▽

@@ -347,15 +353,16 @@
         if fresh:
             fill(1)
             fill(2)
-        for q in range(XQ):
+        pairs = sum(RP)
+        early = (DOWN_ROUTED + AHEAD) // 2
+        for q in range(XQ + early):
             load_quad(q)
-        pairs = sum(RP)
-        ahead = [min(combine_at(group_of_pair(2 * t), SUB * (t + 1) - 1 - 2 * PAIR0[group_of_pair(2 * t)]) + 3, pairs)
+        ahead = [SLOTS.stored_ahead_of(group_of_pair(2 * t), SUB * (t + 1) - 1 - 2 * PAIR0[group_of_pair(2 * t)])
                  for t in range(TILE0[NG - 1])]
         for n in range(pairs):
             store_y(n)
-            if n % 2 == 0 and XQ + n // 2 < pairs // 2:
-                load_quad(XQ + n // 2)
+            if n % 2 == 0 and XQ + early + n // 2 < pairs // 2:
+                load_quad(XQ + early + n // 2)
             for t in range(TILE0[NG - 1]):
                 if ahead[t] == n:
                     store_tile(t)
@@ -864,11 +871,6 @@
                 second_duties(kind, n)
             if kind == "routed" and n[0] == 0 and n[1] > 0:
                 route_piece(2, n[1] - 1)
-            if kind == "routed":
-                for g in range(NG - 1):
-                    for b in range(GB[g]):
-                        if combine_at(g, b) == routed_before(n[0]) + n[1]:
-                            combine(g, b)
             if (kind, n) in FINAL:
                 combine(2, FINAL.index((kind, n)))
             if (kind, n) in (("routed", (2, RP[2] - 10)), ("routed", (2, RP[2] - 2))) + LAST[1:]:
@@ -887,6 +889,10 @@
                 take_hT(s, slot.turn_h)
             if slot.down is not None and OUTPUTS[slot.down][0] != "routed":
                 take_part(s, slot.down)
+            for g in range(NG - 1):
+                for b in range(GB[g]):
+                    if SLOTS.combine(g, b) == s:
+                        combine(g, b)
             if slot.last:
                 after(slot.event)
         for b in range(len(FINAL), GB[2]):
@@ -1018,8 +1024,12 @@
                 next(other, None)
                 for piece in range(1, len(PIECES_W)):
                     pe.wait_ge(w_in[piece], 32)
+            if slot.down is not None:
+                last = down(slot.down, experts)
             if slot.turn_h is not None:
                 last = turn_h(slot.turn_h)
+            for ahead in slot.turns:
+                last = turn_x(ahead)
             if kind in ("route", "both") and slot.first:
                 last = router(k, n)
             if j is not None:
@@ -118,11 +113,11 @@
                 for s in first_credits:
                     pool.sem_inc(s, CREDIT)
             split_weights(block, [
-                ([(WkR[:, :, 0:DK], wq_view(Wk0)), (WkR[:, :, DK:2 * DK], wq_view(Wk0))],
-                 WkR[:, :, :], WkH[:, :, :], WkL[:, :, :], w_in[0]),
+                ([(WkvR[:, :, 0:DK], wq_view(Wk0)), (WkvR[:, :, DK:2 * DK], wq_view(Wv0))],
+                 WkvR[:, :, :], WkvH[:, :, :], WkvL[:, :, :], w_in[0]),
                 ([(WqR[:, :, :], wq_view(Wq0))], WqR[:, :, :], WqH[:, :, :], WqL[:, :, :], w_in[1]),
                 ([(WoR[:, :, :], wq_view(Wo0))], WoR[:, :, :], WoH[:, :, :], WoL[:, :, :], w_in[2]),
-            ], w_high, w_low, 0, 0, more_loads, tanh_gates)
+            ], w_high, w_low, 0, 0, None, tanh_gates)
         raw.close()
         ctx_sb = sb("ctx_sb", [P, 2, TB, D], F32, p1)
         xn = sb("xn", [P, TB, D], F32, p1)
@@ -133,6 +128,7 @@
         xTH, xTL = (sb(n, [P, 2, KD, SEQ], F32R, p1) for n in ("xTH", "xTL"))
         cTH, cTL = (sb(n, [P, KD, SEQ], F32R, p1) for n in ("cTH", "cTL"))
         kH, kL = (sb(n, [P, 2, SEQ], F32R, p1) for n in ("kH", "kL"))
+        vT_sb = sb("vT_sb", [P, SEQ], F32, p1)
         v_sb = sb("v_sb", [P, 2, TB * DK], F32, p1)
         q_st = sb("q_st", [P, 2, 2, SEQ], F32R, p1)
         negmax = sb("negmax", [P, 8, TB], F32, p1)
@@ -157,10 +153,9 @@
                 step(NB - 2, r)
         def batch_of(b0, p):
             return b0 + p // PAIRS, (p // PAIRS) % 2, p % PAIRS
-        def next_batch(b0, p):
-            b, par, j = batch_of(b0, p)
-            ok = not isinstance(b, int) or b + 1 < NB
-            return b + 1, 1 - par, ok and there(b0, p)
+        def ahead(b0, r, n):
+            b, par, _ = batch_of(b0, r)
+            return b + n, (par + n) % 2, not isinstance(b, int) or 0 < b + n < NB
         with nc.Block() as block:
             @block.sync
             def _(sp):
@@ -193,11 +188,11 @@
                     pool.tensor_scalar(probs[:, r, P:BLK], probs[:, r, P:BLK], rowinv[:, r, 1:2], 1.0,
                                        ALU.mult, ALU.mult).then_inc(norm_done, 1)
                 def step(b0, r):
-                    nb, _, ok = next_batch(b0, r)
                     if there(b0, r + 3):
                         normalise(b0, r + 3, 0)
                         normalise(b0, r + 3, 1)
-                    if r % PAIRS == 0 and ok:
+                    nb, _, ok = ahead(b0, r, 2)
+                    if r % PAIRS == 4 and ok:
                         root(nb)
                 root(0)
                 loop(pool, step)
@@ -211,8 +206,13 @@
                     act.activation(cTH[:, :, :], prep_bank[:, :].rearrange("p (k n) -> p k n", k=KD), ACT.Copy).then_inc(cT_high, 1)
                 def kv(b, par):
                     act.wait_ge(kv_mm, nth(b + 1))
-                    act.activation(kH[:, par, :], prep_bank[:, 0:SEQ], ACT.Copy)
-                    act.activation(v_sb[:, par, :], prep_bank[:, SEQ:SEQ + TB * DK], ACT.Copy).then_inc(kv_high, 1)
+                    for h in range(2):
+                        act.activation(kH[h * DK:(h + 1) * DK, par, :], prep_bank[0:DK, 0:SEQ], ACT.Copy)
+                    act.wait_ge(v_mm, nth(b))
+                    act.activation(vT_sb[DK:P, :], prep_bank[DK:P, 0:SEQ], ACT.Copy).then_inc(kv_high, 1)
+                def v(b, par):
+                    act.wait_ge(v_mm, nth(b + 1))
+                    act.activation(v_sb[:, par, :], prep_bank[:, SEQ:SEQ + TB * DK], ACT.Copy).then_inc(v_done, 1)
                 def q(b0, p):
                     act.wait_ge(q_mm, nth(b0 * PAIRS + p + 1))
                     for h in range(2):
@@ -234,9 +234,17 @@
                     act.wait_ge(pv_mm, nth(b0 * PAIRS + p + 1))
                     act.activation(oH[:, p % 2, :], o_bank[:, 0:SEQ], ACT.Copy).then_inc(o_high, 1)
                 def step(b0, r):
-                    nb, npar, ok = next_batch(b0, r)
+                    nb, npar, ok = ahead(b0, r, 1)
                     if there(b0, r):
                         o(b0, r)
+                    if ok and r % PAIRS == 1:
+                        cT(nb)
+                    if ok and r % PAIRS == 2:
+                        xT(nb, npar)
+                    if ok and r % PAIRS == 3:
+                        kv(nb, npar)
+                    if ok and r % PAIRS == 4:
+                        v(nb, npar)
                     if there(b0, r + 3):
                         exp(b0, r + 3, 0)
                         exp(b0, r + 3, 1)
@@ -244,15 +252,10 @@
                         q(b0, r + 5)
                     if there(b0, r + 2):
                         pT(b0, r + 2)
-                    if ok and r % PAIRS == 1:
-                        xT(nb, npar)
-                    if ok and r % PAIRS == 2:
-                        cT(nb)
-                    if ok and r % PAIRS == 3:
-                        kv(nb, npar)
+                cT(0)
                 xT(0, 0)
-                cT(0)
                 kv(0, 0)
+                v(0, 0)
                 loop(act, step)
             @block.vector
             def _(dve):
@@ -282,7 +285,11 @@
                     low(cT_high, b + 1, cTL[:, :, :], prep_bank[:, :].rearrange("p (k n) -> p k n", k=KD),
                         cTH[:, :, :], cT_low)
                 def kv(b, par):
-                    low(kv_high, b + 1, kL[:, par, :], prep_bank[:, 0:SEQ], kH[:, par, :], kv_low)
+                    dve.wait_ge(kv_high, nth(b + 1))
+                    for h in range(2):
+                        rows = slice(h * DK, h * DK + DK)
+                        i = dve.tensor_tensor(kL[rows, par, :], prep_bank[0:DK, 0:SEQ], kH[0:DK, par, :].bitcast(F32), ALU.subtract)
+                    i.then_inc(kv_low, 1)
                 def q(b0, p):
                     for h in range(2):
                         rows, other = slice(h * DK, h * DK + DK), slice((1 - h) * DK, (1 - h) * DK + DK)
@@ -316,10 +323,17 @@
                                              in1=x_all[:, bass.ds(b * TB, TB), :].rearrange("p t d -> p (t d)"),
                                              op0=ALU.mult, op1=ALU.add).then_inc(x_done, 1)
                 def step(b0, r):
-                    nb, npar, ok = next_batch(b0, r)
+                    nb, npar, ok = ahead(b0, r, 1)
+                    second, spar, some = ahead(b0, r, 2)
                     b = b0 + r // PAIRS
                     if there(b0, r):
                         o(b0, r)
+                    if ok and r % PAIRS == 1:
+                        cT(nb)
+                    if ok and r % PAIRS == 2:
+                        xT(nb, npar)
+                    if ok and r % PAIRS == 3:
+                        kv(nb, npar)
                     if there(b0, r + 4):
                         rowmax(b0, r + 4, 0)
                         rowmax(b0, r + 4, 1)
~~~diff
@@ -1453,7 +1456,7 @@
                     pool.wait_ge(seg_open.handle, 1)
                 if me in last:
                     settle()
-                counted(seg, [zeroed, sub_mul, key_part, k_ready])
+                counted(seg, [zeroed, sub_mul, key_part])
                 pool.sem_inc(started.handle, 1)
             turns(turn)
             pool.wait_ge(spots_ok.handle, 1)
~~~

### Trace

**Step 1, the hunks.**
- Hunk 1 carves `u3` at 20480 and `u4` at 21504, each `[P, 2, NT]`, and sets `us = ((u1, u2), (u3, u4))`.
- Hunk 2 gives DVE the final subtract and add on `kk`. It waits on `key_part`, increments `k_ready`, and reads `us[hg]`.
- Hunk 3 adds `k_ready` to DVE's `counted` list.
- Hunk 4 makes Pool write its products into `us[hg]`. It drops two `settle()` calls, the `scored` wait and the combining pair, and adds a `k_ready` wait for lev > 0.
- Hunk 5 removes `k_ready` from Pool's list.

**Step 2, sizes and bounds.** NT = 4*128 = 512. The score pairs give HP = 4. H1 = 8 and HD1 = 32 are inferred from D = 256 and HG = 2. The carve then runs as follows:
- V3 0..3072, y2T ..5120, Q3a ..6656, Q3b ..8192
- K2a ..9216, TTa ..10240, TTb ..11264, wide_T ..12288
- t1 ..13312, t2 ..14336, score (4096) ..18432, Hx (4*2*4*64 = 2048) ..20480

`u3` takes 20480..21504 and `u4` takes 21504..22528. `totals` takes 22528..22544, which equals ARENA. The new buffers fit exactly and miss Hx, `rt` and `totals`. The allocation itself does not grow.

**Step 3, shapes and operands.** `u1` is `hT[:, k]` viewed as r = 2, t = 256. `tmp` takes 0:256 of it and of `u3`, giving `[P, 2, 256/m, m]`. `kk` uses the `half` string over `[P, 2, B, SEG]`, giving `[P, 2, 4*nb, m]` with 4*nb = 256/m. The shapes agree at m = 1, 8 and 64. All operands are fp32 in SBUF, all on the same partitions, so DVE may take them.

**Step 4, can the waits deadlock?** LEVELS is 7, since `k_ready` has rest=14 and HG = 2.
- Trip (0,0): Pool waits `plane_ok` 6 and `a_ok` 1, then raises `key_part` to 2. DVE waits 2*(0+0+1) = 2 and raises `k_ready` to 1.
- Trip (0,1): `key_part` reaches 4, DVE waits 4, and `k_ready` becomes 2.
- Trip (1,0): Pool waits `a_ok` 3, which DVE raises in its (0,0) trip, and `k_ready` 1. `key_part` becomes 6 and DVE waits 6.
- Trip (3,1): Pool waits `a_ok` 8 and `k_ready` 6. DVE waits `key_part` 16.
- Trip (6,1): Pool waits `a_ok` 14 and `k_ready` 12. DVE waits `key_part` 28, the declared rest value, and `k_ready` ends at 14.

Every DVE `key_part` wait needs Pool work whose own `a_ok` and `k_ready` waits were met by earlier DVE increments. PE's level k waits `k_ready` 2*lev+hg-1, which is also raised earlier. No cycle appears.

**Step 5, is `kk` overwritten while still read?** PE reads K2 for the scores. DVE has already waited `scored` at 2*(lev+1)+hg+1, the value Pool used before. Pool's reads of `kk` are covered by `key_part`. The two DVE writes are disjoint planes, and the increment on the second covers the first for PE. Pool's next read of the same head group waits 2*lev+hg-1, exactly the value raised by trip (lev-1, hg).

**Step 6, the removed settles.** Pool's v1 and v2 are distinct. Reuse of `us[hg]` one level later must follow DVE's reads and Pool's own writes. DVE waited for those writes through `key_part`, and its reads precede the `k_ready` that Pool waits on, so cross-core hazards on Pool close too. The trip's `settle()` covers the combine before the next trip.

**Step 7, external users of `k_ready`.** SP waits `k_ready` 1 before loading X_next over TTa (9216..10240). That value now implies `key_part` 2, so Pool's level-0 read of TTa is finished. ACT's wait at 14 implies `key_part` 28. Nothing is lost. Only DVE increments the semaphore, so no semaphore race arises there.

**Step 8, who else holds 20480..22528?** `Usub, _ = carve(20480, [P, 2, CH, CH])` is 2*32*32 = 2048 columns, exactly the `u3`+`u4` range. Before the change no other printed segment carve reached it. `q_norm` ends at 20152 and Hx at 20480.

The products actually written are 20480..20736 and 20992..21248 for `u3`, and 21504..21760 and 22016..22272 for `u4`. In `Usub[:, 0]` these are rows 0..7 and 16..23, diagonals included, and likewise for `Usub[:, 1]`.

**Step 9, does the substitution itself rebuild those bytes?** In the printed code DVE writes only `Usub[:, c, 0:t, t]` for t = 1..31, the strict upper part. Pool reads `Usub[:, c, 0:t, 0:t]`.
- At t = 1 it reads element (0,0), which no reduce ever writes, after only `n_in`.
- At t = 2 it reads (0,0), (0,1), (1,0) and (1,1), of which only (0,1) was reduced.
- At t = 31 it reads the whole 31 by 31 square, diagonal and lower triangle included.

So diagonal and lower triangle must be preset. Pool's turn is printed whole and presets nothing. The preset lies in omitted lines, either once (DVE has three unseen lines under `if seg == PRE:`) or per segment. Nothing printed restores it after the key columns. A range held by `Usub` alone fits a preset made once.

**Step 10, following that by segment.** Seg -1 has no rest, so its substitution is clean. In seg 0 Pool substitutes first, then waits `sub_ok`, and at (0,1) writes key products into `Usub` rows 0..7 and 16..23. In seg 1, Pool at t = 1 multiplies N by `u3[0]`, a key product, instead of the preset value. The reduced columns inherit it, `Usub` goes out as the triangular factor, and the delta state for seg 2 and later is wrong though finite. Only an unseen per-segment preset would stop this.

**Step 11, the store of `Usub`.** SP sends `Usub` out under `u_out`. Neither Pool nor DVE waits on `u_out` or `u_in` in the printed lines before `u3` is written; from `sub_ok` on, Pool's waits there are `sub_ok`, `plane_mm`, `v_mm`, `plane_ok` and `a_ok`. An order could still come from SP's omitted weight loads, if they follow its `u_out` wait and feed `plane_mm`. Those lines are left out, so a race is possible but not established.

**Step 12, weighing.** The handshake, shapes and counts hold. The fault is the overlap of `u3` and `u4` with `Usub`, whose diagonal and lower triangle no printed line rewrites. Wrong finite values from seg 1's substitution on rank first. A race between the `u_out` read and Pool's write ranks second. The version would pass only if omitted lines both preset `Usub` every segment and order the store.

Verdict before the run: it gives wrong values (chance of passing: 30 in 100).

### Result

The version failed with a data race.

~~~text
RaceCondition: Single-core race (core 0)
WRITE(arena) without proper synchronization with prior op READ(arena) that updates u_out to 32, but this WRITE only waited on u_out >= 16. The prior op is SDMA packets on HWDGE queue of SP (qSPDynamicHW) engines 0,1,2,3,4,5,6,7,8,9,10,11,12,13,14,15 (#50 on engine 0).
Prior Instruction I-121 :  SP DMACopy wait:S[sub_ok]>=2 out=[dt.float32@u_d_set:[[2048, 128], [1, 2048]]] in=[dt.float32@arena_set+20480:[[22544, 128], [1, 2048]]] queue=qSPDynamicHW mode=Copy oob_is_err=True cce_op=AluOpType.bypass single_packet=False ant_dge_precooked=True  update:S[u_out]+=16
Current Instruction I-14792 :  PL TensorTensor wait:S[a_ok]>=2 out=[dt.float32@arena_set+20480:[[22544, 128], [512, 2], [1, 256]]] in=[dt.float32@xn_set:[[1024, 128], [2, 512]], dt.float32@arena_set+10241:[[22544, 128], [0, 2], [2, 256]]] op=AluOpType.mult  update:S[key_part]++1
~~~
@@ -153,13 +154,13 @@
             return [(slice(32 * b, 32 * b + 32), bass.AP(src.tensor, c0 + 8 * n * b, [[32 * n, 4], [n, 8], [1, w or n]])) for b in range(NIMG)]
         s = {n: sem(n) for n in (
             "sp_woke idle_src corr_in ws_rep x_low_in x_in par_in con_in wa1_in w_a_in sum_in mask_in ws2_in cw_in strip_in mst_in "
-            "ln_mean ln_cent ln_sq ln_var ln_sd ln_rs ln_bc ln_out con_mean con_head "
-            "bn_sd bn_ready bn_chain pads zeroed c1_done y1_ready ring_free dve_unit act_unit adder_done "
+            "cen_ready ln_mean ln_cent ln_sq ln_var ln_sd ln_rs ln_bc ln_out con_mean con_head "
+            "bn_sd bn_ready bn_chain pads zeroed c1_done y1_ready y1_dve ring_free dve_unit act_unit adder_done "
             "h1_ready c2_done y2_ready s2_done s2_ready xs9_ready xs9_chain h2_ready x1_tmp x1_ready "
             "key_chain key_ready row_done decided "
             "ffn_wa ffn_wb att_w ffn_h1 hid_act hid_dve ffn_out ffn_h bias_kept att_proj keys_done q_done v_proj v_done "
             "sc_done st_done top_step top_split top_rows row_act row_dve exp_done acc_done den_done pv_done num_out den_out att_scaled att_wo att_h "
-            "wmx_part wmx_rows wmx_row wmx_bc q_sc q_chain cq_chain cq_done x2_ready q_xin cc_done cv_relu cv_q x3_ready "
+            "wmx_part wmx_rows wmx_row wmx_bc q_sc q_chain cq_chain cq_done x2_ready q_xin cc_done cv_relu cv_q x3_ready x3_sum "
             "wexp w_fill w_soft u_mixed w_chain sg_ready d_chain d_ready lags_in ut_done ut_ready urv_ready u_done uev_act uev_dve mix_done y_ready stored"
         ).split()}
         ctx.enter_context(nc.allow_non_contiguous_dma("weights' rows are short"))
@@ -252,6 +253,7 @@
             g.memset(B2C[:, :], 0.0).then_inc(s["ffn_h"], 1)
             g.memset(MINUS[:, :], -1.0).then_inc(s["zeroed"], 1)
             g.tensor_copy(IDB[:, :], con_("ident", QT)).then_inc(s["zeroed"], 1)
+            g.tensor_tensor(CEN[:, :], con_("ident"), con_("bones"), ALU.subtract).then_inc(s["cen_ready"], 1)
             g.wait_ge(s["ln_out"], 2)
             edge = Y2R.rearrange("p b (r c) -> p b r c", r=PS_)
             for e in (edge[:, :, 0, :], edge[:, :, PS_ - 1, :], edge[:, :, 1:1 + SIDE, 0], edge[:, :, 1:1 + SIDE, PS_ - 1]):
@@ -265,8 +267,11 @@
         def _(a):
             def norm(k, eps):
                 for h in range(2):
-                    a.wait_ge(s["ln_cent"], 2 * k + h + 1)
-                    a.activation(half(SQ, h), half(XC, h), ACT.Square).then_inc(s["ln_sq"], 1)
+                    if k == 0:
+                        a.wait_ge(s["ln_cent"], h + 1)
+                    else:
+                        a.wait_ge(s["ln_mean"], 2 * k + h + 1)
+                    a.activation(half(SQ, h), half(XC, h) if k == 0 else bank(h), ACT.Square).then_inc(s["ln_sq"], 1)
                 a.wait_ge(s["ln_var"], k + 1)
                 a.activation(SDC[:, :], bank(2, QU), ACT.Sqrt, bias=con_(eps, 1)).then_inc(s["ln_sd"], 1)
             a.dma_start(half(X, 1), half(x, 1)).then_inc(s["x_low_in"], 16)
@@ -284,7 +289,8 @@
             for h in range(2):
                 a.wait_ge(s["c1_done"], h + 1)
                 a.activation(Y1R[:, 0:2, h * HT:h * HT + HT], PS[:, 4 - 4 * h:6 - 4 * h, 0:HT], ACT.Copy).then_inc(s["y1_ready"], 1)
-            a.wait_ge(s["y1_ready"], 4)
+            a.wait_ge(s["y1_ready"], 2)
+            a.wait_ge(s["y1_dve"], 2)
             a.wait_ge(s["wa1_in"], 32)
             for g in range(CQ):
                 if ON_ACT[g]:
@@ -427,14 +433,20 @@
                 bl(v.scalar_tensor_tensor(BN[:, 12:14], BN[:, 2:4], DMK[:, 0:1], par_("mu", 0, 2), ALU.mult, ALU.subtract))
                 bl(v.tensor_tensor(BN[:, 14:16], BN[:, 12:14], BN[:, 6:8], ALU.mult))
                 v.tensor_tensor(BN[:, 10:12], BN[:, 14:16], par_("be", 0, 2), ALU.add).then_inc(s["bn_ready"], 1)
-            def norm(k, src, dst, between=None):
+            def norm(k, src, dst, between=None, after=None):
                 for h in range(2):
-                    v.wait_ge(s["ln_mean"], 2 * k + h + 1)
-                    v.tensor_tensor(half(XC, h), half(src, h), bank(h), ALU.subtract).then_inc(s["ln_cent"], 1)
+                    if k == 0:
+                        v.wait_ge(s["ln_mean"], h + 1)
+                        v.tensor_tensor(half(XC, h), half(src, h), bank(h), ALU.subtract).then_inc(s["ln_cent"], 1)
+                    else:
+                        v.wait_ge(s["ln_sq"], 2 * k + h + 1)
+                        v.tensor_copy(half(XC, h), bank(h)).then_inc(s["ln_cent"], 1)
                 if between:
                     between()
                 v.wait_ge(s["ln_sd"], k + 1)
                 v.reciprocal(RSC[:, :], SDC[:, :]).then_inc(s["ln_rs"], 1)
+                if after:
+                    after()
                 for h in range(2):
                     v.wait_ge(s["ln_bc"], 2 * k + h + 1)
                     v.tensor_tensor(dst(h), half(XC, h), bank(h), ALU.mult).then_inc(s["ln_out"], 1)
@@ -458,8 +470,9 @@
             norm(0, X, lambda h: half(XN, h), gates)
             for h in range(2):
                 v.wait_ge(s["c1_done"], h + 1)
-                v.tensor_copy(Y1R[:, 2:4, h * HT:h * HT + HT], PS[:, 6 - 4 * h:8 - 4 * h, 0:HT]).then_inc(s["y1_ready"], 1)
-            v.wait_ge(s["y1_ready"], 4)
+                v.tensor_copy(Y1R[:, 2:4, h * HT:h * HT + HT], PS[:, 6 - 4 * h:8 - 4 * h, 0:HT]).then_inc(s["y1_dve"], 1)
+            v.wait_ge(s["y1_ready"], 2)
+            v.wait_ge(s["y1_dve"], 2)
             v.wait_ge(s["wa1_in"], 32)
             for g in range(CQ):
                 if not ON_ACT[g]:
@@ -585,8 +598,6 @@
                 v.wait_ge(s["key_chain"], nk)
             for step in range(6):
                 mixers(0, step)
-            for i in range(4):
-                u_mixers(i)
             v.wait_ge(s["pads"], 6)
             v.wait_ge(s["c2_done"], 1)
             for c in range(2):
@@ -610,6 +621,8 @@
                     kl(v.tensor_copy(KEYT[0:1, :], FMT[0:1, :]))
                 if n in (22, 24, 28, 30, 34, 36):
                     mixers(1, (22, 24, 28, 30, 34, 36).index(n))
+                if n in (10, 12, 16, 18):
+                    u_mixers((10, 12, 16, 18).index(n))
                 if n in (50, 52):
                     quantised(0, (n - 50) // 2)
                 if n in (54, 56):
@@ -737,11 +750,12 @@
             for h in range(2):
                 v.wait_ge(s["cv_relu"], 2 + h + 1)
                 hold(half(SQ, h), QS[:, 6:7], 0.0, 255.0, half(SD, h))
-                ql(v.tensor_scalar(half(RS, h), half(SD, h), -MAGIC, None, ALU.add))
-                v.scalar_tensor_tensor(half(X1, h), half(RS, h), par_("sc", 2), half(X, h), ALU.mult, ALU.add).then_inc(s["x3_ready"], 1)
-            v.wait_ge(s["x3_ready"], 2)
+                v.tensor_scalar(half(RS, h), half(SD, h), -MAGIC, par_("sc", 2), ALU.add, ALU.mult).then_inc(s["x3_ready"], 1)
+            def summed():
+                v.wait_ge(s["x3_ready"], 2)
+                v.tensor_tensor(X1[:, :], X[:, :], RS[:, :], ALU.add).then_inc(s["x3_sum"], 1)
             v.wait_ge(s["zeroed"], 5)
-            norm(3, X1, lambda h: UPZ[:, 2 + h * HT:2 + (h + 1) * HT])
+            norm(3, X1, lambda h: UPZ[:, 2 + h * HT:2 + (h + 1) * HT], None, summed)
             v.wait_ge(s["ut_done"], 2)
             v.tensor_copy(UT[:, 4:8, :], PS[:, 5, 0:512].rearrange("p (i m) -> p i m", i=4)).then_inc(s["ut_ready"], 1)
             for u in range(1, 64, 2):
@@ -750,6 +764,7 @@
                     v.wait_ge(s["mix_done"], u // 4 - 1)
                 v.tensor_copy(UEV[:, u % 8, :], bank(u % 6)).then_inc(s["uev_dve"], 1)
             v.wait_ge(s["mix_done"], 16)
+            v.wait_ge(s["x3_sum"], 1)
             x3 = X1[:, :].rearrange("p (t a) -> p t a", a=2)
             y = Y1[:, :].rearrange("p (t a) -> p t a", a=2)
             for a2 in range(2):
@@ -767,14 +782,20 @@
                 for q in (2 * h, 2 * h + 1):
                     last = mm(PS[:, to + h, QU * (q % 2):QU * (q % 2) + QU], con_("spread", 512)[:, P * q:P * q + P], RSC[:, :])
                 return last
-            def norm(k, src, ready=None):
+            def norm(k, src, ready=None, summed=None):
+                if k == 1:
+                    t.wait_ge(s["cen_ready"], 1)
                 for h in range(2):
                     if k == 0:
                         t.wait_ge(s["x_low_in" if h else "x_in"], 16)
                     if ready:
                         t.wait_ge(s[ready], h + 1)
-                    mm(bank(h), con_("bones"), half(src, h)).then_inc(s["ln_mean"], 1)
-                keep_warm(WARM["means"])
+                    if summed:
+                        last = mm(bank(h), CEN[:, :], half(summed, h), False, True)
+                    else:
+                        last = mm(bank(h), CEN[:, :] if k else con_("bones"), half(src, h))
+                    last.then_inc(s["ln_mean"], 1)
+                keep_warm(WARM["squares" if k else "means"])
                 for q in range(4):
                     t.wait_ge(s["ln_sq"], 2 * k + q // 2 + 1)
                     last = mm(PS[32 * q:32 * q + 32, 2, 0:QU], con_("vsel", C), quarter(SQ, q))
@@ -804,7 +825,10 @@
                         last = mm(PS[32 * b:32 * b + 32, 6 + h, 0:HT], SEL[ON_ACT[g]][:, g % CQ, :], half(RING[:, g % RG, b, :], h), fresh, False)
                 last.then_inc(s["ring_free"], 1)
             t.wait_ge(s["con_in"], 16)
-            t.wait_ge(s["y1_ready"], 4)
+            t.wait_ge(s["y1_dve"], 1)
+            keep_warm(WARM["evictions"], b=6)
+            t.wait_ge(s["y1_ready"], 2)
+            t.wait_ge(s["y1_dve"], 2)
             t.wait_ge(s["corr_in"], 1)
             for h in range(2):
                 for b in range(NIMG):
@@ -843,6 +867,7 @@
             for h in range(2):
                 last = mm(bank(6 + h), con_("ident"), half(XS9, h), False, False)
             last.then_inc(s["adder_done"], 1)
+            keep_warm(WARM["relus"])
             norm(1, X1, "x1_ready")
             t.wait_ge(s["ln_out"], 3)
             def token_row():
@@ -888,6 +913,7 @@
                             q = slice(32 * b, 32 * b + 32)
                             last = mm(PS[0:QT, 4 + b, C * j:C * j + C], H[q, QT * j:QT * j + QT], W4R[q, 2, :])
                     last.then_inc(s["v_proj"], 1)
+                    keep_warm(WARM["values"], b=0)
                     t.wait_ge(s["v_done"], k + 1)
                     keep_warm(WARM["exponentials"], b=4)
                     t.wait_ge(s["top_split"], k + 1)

△

Try it -
Scan the material above. Return every line containing the string "does".

Answer box -
`u3` takes 20480..21504 and `u4` takes 21504..22528. `totals` takes 22528..22544, which equals ARENA. The new buffers fit exactly and miss Hx, `rt` and `totals`. The allocation itself does not grow.
**Step 9, does the substitution itself rebuild those bytes?** In the printed code DVE writes only `Usub[:, c, 0:t, t]` for t = 1..31, the strict upper part. Pool reads `Usub[:, c, 0:t, 0:t]`.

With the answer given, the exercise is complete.